Data for the task:
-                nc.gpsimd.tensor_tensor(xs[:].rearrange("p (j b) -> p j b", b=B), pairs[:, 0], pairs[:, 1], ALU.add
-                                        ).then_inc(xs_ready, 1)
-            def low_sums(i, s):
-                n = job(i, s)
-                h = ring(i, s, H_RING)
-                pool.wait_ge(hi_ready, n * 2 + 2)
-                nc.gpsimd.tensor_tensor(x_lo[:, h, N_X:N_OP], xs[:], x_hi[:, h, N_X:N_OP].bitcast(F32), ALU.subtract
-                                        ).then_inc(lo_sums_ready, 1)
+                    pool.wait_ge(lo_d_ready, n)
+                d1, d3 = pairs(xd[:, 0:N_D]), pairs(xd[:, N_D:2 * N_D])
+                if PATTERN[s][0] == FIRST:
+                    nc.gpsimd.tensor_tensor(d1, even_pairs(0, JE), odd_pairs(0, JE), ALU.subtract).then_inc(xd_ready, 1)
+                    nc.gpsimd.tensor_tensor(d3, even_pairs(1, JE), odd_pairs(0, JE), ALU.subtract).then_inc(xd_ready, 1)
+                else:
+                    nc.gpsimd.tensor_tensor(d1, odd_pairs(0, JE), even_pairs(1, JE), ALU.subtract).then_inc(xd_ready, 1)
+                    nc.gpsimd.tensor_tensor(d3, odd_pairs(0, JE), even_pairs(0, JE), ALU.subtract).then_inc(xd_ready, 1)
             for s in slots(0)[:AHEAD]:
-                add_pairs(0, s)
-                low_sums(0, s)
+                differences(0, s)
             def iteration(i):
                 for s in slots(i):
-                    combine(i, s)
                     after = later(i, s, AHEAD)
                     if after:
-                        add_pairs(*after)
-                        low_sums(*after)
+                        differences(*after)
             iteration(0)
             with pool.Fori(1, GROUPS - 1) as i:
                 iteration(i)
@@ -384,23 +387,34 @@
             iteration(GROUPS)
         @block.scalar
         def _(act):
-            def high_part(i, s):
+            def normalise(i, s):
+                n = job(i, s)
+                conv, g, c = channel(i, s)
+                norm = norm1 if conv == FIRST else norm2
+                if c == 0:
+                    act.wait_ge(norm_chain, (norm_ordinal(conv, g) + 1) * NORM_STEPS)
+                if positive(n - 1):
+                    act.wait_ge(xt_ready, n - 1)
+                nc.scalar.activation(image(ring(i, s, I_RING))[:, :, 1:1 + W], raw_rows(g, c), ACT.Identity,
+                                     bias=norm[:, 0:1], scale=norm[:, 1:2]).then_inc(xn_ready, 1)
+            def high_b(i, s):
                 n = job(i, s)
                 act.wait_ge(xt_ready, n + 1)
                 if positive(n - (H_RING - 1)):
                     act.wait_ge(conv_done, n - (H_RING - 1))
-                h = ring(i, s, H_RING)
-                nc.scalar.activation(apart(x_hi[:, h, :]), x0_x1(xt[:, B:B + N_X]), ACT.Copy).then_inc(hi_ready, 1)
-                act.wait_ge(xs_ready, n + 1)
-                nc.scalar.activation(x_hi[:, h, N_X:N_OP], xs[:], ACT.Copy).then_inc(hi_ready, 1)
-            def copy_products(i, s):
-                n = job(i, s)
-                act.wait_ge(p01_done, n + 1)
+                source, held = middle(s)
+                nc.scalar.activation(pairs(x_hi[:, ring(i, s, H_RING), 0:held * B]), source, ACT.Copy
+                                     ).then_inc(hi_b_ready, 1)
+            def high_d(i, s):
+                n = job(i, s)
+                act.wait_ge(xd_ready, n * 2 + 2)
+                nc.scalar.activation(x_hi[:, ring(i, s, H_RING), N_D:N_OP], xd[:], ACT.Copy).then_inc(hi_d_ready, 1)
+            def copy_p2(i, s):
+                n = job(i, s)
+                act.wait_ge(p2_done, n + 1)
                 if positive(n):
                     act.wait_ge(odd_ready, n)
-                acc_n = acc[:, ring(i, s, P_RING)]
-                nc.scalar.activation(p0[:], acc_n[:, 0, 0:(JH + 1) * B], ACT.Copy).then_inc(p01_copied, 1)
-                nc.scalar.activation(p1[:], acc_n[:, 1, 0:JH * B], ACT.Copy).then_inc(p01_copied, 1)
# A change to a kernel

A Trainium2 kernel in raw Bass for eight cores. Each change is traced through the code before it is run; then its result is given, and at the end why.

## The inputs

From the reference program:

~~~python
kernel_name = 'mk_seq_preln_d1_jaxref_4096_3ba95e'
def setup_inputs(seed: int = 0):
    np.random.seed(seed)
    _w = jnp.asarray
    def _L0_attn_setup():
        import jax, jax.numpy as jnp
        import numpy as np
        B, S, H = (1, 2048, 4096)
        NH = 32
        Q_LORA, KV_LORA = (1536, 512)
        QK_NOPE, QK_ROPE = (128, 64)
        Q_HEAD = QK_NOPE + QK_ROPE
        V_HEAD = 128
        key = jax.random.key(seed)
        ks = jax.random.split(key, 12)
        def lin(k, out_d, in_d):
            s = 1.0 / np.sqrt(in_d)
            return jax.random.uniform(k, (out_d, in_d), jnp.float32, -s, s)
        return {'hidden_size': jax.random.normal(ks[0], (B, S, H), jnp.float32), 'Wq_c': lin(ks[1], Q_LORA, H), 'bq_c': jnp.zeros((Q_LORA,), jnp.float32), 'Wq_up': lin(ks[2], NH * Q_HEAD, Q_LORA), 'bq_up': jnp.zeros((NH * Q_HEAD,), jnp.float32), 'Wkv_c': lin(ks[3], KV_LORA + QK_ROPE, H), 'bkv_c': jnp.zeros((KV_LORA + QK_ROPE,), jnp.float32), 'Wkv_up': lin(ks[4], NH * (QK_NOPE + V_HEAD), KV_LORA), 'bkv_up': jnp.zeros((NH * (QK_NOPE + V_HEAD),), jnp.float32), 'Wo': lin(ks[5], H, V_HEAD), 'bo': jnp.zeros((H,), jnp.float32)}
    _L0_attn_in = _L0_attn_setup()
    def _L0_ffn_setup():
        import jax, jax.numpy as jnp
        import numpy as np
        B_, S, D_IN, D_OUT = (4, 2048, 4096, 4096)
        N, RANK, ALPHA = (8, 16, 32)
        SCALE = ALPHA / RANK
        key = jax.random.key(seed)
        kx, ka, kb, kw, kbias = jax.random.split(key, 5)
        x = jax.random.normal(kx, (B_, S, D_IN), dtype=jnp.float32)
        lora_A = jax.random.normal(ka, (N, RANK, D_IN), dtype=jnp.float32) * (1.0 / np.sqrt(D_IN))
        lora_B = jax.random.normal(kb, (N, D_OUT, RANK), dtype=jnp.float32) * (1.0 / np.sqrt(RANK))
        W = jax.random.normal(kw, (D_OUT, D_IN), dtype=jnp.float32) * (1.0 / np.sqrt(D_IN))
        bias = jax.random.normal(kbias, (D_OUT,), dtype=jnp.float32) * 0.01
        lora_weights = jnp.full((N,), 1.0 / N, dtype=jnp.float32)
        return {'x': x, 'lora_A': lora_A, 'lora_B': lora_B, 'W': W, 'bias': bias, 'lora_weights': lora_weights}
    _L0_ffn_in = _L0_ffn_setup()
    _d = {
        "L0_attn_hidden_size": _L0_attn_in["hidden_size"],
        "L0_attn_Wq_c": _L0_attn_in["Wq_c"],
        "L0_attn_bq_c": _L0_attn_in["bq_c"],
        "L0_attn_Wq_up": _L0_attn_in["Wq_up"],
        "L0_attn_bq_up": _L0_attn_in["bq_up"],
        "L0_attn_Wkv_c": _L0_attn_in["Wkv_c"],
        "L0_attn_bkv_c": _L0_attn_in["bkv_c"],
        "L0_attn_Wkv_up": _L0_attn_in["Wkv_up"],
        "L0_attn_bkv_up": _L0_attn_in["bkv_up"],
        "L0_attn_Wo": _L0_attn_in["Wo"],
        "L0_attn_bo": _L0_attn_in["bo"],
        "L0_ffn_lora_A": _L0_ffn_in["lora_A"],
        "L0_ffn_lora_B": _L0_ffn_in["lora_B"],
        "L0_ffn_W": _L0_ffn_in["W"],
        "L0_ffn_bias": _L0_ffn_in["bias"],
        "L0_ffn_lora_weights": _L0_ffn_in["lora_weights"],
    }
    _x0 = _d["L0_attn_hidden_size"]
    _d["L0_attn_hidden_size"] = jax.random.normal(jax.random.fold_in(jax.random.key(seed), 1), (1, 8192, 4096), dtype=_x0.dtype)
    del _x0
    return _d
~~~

Your assignment: Would you please transcribe the lines above exactly, starting with the first line of the material and ending with the line that has "pool.wait_ge(hi_ready, n * 2 + 2)"?

Response for this exercise:
-                nc.gpsimd.tensor_tensor(xs[:].rearrange("p (j b) -> p j b", b=B), pairs[:, 0], pairs[:, 1], ALU.add
-                                        ).then_inc(xs_ready, 1)
-            def low_sums(i, s):
-                n = job(i, s)
-                h = ring(i, s, H_RING)
-                pool.wait_ge(hi_ready, n * 2 + 2)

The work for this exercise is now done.